Parece el cuento de la liebre y la tortuga: todos sabemos cómo va la segunda, lenta pero segura, sin desviarse del camino. Y la liebre, confiada, se sienta a mirar, bosteza, se distrae y, cuando reacciona, la tortuga ya cruzó la meta. En el Perú, esa liebre es la justicia: pesada, dormilona y con un olfato tan corto que siempre despierta cuando el escándalo ya está del otro lado de la frontera.
Así ocurrió una vez más.
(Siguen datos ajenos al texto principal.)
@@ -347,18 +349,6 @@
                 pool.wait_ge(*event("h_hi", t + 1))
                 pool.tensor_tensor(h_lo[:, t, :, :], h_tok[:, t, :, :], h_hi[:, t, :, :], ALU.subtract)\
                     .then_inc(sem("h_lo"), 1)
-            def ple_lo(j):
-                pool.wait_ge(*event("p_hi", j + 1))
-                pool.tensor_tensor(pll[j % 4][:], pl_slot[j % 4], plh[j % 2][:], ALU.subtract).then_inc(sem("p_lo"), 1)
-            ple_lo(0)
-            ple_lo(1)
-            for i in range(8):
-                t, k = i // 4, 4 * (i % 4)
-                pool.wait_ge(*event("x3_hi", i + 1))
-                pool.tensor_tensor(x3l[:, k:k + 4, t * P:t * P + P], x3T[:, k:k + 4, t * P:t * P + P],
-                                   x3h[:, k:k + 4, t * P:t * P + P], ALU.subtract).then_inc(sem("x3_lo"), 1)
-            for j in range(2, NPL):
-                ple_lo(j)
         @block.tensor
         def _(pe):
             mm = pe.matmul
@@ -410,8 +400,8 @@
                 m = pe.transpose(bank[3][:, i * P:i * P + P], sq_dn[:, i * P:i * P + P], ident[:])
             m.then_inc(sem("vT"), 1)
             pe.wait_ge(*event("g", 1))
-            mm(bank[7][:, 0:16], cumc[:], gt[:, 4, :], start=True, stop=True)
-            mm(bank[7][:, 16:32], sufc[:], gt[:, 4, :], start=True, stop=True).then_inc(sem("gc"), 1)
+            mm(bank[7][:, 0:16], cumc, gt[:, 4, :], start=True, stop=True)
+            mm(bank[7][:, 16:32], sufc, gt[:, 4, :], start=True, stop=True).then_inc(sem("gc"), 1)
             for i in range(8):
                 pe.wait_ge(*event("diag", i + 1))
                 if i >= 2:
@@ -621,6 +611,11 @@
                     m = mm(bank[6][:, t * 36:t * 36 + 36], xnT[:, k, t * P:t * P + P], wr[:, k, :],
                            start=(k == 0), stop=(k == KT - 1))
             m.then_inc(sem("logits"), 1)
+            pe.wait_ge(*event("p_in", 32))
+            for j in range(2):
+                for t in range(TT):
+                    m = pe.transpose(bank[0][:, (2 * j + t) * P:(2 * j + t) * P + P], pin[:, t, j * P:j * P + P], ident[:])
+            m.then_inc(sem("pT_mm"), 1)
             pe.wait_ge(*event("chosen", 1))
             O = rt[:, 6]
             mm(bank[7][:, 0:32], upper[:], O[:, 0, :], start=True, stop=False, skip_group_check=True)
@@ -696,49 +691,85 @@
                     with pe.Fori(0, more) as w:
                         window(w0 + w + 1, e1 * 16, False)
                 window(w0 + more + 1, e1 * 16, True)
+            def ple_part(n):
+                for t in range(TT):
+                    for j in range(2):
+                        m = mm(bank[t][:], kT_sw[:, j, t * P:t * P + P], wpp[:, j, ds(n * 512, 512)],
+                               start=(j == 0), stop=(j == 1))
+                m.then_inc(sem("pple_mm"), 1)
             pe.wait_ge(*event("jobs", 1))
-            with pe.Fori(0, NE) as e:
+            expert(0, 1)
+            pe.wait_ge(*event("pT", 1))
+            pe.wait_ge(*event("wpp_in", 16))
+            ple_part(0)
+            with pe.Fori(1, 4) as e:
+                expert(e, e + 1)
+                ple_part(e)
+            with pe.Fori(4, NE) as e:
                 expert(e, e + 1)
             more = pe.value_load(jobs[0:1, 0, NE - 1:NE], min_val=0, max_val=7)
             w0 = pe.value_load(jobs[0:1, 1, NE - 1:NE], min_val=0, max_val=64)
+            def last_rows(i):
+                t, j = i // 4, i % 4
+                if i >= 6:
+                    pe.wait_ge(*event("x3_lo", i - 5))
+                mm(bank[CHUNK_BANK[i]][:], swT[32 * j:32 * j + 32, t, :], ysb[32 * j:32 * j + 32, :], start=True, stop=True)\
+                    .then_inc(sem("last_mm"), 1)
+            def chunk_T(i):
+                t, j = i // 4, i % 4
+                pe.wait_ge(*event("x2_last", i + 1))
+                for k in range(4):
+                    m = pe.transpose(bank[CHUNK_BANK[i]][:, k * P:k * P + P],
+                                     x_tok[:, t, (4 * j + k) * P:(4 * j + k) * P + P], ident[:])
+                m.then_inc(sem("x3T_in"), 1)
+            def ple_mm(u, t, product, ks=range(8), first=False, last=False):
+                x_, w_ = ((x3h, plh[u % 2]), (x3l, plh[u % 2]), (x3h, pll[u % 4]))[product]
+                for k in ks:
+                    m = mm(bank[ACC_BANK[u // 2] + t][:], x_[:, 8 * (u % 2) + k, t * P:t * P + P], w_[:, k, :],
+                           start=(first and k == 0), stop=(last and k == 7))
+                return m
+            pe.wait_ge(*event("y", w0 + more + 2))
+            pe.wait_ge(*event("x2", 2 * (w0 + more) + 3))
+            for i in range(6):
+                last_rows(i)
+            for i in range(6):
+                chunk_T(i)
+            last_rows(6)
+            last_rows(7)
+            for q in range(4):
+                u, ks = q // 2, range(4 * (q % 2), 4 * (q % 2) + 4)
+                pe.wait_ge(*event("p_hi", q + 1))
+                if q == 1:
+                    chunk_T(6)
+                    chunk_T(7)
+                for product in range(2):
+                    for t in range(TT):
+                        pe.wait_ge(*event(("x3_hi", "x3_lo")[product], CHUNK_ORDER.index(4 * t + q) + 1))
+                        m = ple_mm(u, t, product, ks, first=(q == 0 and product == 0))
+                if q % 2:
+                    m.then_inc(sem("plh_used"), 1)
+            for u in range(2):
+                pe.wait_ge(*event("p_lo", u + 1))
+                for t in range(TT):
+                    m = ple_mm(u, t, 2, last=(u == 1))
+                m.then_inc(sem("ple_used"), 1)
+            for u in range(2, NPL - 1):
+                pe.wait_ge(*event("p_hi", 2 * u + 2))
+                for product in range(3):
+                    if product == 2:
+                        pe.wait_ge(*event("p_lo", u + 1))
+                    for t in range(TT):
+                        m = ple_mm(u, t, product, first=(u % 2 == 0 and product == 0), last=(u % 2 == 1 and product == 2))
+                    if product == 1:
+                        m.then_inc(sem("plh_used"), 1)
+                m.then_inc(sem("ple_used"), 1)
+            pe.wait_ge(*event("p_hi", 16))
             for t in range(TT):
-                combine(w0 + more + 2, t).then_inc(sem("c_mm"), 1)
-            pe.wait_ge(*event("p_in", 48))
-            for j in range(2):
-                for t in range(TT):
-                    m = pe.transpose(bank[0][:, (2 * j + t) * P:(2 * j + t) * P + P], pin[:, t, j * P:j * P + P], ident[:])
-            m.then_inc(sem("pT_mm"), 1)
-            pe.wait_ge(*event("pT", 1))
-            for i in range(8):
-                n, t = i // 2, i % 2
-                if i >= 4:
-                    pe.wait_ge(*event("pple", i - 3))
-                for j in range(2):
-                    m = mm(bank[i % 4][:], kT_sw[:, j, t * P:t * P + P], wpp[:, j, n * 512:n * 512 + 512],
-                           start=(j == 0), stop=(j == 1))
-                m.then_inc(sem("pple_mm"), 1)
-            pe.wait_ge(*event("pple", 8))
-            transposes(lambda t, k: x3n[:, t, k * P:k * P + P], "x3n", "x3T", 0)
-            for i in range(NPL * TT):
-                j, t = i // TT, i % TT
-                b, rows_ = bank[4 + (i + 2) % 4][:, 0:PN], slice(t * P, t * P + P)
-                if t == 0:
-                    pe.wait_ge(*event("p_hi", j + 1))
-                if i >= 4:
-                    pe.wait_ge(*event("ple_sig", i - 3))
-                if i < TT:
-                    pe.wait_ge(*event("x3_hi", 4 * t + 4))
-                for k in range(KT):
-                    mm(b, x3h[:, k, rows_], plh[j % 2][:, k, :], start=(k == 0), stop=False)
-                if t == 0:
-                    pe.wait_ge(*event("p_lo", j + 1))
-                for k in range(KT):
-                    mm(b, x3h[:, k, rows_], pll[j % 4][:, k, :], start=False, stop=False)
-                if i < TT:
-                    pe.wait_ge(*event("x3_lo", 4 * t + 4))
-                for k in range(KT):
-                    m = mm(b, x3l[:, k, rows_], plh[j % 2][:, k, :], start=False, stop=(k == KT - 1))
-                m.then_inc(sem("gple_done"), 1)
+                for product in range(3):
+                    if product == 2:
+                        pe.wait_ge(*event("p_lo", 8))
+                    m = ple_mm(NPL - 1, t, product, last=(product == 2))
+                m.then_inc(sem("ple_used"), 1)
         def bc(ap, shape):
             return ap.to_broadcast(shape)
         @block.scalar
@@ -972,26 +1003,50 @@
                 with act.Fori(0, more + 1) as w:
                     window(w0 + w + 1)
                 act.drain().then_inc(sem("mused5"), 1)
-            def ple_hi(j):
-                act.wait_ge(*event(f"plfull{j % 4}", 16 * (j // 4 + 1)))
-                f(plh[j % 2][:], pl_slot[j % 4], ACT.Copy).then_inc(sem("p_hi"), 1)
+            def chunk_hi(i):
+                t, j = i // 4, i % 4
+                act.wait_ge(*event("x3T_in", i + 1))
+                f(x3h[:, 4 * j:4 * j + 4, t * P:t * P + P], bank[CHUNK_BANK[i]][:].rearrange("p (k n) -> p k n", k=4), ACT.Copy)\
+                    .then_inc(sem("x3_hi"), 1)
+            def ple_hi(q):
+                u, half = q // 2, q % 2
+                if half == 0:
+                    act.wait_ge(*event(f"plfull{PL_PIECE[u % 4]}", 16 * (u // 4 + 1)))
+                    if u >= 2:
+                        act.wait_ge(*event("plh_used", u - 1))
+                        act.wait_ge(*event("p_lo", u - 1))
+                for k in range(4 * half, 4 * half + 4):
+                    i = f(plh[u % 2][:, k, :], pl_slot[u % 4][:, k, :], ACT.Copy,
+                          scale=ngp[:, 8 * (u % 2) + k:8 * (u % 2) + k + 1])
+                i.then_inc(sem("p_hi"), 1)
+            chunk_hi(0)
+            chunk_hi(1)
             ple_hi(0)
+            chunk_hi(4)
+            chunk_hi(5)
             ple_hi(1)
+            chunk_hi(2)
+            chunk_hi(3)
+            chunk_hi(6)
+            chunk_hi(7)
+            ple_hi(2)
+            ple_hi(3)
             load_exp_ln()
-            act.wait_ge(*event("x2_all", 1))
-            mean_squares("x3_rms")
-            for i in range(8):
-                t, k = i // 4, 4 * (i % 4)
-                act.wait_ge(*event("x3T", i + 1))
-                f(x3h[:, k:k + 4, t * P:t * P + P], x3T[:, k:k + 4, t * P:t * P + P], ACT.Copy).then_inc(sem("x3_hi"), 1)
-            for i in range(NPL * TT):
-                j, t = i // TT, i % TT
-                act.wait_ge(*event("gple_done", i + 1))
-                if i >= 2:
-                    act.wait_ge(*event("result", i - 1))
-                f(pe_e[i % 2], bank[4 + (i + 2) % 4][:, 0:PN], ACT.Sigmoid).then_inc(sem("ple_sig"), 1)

Esta vez, la protagonista del nuevo capítulo es Betssy Chávez, la ex primera ministra y vicepresidenta que, mientras la justicia avanzaba al paso del caracol judicial, ya había extendido su cuello rumbo a la embajada mexicana. Y como si se tratara de una secuela del mismo cuento, la historia se repite: los Castillo, las Heredia, y ahora la “tortuga mosca” de turno, todos con el mismo guion —la justicia los persigue, México los acoge, y el Perú mira cómo se esfuman—.
El país rompió relaciones diplomáticas con México, es cierto, pero eso no impide que la exvicepresidenta ya esté bajo su techo protector. Algunos dicen que se podría negar el salvoconducto, aunque en la práctica eso solo serviría para que Betssy siga victimizándose ante el mundo. Porque cuando el Estado se mueve tarde, lo que gana no es respeto, sino lástima.
¿Y ahora qué? Jurídicamente, el Perú puede invocar el principio de no injerencia y el respeto a sus procesos internos. Pero, en la práctica, México no escucha razones, sino discursos políticos. Y la justicia peruana, una vez más, se queda oliendo el polvo del camino, con la misma pregunta colgando en el aire: ¿por qué siempre llegan tarde?
Los antecedentes estaban ahí. El asilo a la familia de Pedro Castillo y la complacencia diplomática de México eran una advertencia clarísima. Pero la liebre judicial prefirió dormirse bajo la sombra de los trámites, los recursos, las apelaciones. Y cuando despertó, ya no había pista, ni tortuga, ni país que no se riera del espectáculo.
Porque sí, una cosa es ser garantista del debido proceso, y otra muy distinta, ser ingenuo hasta el ridículo. En el mundo, el Perú vuelve a quedar como el país donde las tortugas escapan y la justicia no tiene patas ni reflejos.
La pregunta final es casi zoológica: ¿la justicia peruana es ciega, coja o simplemente mansa? Porque si sigue así, seguirá siendo el animal favorito de quienes saben correr más rápido… y esconderse mejor.